Which of the lines below contain the string "race"? Pull each one out of the data.
RECORDS TO USE below:
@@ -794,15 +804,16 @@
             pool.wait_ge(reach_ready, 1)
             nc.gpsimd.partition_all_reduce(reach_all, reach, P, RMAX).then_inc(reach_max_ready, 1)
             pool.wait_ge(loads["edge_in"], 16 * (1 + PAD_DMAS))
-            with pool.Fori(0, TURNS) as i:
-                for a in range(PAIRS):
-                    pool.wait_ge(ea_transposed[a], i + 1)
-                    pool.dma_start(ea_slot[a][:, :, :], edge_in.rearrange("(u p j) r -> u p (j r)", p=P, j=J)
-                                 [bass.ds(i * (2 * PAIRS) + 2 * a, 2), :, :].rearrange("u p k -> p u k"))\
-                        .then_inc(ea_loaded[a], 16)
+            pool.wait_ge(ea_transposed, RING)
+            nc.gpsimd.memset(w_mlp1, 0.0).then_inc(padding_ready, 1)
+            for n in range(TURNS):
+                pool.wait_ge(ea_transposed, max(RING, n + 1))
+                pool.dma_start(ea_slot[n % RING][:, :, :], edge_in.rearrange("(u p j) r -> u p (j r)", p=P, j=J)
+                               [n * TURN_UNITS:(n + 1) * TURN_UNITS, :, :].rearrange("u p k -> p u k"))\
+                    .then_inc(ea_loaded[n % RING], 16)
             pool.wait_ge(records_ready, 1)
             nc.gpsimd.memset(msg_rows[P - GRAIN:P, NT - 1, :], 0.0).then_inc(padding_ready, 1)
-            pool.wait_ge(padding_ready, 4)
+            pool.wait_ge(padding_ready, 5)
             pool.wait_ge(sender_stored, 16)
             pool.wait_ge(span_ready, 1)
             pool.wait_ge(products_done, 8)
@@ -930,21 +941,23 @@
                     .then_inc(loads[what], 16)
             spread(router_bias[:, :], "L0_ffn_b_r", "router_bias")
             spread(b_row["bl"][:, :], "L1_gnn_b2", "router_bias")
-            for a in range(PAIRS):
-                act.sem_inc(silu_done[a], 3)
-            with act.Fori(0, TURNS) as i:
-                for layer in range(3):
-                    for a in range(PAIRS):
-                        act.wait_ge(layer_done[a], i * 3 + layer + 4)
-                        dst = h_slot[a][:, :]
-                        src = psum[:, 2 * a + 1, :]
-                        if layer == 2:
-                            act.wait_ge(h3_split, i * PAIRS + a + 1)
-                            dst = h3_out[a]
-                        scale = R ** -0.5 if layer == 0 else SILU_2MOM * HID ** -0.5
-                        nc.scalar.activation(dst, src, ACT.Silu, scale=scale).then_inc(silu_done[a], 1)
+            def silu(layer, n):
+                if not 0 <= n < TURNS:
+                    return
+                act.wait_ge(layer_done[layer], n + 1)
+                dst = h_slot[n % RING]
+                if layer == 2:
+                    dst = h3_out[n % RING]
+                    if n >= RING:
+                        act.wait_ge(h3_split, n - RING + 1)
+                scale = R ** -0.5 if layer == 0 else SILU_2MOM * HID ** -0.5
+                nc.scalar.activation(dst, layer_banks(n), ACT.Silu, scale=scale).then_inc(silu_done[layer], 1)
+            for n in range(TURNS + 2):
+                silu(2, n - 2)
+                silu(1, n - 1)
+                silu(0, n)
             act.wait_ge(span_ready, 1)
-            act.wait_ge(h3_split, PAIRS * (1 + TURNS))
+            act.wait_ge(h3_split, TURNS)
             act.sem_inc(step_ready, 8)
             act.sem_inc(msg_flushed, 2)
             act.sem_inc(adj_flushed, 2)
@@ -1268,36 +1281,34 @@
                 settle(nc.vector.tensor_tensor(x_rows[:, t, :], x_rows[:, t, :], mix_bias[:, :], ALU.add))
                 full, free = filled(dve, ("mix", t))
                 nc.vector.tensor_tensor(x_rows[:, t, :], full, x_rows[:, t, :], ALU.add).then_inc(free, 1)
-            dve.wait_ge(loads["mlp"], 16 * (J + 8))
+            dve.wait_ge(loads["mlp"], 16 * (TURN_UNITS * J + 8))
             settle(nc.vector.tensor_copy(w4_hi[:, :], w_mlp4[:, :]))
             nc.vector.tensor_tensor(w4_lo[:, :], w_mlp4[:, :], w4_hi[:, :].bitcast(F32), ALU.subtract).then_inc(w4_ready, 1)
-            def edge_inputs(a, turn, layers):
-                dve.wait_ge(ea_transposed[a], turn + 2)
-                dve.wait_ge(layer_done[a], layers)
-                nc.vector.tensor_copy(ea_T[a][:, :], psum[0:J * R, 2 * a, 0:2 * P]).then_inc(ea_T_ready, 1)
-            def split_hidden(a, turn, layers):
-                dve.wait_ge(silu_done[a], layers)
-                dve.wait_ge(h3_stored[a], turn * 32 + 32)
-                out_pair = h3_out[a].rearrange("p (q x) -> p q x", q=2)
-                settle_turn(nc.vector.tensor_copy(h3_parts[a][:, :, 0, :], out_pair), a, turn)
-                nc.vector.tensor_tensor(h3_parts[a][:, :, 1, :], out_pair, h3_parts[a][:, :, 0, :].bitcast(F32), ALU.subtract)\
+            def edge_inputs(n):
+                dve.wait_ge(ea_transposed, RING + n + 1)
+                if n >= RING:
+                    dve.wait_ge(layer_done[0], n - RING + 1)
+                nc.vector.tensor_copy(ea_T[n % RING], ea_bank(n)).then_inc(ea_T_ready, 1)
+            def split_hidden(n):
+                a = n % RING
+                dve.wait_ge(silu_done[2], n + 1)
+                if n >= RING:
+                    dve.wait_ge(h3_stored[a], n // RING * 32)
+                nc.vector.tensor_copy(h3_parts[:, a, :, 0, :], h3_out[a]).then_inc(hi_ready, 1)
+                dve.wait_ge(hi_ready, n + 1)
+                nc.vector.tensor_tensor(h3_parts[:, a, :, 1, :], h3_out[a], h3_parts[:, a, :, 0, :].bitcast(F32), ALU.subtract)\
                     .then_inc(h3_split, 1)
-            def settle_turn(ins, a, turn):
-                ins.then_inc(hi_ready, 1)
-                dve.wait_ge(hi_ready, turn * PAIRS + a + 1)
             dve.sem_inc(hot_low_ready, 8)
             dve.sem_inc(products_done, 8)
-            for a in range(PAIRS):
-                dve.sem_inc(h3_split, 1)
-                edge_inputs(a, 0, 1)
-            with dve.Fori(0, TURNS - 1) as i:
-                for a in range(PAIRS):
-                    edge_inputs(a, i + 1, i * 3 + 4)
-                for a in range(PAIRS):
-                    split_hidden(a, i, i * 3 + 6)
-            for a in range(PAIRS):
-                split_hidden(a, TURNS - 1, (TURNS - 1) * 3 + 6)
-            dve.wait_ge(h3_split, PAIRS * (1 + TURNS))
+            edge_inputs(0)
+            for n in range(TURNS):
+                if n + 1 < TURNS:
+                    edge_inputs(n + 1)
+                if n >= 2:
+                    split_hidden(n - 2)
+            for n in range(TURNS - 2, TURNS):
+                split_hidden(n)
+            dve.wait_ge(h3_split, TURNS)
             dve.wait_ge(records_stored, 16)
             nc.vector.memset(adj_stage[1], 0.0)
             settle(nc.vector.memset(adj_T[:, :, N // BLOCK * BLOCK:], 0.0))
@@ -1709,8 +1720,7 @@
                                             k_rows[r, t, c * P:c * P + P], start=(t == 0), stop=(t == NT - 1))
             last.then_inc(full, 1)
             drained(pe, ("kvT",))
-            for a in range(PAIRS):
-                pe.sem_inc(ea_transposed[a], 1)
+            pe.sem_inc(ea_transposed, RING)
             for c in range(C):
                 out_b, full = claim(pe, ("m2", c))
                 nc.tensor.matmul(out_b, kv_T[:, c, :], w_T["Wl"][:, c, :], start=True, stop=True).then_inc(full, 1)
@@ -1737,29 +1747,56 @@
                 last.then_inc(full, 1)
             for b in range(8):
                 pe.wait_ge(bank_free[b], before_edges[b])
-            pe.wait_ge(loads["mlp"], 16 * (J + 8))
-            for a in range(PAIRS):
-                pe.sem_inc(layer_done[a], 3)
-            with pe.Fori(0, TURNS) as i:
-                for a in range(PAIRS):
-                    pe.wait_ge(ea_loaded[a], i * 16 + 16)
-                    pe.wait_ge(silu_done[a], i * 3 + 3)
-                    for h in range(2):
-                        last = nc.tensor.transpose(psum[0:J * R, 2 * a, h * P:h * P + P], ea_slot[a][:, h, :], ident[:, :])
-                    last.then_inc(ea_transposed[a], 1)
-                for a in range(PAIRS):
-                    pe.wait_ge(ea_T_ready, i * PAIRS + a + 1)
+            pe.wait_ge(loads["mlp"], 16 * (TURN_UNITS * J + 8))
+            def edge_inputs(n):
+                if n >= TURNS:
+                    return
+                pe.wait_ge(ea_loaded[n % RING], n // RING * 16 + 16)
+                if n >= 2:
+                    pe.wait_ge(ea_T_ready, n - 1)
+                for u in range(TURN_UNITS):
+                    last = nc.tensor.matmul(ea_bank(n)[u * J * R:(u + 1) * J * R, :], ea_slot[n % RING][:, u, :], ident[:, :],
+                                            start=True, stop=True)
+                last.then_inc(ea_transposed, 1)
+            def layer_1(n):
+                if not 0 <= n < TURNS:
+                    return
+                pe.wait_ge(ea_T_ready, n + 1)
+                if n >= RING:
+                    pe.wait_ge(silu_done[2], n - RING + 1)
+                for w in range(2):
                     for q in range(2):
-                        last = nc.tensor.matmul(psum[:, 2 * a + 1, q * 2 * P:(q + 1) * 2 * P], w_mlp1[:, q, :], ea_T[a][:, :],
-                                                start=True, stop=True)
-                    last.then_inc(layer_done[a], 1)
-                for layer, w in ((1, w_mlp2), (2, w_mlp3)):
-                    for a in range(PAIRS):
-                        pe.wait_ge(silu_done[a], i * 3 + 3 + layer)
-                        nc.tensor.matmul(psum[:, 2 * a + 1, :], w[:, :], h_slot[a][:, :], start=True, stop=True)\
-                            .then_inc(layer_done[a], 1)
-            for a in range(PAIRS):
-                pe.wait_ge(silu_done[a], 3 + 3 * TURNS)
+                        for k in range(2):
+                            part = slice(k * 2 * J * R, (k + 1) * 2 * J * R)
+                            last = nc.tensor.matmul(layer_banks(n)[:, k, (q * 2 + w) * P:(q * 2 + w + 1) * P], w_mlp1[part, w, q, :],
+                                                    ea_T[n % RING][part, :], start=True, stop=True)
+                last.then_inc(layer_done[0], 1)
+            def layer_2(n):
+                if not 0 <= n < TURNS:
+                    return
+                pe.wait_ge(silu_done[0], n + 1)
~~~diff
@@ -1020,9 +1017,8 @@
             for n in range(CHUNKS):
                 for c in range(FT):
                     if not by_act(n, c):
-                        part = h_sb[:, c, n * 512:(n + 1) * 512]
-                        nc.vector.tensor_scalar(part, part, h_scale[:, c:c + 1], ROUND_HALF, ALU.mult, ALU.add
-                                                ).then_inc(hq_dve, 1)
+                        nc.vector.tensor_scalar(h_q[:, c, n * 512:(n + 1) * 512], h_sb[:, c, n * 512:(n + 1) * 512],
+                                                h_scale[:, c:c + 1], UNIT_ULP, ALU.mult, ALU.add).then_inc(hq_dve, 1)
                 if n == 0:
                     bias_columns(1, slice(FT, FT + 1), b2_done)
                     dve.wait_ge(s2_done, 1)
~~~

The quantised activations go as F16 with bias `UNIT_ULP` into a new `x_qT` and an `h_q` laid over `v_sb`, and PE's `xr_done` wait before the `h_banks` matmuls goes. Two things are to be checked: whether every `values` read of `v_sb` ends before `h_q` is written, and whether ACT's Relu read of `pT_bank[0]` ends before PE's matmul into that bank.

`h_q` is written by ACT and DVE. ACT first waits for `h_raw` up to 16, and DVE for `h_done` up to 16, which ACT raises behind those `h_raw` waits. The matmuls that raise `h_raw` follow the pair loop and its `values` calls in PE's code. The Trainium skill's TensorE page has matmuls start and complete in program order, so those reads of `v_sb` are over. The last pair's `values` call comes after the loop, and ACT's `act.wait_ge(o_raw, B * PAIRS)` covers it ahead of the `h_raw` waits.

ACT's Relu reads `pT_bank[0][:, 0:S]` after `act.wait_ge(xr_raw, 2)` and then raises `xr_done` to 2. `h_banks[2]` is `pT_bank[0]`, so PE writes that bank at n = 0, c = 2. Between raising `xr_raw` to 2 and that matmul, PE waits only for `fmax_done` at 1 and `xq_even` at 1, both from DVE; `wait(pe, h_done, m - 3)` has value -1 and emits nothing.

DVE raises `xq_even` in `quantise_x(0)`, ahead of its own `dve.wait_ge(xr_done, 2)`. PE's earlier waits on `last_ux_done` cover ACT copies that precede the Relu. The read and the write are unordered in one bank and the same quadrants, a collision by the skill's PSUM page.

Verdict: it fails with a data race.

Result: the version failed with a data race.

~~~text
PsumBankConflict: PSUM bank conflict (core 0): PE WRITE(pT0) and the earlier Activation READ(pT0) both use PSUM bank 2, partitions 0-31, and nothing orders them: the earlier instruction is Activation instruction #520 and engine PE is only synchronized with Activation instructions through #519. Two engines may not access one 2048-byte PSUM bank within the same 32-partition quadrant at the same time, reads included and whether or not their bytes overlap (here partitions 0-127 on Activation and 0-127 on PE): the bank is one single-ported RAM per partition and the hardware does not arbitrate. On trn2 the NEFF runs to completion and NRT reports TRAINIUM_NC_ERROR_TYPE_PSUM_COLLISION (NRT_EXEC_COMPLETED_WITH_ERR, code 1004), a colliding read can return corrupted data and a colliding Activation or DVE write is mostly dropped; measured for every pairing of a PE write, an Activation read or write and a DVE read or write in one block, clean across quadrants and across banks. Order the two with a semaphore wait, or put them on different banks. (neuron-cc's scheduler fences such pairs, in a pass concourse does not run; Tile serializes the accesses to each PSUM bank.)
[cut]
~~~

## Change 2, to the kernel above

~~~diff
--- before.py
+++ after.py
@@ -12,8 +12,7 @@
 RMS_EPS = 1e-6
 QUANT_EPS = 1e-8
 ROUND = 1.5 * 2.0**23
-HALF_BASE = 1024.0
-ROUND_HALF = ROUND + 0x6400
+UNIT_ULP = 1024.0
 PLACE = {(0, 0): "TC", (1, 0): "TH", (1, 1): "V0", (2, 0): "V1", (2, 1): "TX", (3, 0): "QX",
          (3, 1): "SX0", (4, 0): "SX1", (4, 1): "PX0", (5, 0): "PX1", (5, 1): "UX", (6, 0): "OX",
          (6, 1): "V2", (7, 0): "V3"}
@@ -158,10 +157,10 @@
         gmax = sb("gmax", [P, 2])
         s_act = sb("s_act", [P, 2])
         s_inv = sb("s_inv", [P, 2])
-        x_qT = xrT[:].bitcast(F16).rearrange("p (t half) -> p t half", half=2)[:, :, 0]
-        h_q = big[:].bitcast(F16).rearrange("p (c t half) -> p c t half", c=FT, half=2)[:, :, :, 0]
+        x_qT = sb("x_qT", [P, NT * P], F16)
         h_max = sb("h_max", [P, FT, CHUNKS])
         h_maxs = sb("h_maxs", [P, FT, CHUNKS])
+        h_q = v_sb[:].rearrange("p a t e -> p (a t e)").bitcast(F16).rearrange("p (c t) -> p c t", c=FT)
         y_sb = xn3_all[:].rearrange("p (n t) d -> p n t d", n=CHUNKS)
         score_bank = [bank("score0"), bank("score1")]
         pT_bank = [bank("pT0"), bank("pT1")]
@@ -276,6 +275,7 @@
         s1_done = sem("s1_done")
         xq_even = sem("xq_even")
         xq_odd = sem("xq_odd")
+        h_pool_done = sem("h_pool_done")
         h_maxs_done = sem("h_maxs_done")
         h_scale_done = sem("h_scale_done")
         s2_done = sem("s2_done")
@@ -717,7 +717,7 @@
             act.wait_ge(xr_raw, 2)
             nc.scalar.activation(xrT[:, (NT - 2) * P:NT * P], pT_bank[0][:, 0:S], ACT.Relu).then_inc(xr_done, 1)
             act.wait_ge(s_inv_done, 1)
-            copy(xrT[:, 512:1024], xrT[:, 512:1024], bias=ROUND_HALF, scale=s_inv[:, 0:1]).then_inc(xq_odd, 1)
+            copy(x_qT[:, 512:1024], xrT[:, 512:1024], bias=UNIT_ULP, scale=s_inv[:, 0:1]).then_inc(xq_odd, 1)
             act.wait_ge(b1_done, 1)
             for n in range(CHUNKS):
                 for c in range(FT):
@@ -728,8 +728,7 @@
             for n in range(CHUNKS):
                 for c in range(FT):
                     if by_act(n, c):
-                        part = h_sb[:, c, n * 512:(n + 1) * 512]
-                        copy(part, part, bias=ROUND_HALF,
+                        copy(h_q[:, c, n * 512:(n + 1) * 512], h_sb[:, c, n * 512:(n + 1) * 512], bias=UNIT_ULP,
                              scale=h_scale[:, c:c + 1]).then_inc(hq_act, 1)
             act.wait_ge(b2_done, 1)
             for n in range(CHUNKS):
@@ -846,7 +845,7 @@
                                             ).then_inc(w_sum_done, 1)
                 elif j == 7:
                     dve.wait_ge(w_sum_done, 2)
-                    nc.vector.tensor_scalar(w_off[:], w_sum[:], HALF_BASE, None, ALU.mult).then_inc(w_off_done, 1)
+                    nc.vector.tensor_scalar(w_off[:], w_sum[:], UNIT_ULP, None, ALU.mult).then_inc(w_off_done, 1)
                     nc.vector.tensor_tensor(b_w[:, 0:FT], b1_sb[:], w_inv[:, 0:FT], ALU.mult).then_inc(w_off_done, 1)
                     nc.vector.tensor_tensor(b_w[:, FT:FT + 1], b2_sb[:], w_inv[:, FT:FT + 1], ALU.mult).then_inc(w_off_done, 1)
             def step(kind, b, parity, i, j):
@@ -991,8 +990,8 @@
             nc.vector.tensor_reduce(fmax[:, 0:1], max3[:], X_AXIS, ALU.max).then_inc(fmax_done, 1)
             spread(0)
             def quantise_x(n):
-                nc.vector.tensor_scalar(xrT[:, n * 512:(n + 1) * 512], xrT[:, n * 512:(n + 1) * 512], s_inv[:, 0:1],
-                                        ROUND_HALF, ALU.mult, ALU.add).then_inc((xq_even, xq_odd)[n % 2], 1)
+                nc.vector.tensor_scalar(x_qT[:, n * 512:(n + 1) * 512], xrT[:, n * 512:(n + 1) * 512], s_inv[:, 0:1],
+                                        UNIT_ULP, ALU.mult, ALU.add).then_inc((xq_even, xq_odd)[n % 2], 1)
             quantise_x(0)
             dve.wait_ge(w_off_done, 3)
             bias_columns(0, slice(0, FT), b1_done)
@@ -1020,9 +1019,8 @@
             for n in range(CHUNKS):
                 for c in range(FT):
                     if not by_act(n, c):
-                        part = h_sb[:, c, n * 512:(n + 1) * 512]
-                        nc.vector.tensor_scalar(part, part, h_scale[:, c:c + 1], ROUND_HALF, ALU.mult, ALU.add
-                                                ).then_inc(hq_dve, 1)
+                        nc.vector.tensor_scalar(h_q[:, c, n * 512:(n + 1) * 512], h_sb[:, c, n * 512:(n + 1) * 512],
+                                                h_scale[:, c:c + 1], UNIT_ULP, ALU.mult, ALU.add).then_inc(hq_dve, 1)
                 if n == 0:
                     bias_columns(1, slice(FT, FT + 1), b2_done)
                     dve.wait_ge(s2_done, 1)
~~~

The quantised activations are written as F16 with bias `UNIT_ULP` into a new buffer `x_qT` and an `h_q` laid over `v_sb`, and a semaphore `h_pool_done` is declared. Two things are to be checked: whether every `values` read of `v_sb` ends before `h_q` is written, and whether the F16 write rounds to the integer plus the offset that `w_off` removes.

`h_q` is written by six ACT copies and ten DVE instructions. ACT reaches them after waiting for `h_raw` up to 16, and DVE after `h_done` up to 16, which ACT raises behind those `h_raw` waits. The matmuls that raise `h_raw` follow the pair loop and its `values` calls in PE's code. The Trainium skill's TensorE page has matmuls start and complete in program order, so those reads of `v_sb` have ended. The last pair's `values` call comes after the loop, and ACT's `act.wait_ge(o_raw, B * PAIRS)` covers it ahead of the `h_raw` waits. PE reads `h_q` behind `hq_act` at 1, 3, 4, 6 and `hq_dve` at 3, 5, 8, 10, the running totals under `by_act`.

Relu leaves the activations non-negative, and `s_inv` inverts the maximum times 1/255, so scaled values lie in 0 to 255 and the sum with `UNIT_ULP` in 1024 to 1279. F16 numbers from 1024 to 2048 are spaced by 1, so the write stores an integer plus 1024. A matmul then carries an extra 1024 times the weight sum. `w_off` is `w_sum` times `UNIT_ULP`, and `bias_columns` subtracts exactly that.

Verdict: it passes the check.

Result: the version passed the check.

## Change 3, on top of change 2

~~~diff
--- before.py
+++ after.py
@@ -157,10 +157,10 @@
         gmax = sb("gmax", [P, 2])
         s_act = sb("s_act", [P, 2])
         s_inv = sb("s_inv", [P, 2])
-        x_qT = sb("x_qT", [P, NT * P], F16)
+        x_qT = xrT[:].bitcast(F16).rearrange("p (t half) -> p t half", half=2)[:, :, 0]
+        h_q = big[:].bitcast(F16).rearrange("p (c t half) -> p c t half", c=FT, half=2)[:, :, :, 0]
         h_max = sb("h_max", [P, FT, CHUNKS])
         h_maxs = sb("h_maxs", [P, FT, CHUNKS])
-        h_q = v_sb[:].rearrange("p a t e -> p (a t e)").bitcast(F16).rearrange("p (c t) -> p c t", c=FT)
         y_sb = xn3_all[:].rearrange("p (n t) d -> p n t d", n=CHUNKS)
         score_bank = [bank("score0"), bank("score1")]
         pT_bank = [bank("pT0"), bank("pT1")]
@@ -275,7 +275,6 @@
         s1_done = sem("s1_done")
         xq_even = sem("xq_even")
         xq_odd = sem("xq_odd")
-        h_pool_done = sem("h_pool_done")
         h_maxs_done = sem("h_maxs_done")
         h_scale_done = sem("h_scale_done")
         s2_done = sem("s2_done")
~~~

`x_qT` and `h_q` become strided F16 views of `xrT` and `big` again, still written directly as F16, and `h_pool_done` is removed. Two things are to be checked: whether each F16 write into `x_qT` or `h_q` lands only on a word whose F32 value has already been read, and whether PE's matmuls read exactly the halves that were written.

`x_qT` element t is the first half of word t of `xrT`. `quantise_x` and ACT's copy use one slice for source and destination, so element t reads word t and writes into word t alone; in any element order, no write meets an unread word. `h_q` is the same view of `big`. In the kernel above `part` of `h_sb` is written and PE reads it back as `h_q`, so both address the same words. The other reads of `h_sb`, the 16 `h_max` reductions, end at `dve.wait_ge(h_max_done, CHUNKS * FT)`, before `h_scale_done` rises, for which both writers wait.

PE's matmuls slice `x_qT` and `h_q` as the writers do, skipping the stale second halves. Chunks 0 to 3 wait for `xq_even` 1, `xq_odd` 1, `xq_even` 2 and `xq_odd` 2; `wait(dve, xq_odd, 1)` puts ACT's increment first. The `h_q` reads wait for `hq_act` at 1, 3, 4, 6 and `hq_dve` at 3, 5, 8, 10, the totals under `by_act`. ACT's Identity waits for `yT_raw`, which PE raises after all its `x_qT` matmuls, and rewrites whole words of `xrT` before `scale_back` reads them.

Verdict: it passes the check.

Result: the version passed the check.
End of RECORDS TO USE.
- **FINISHED TASK**
Verdict: it fails with a data race.
Result: the version failed with a data race.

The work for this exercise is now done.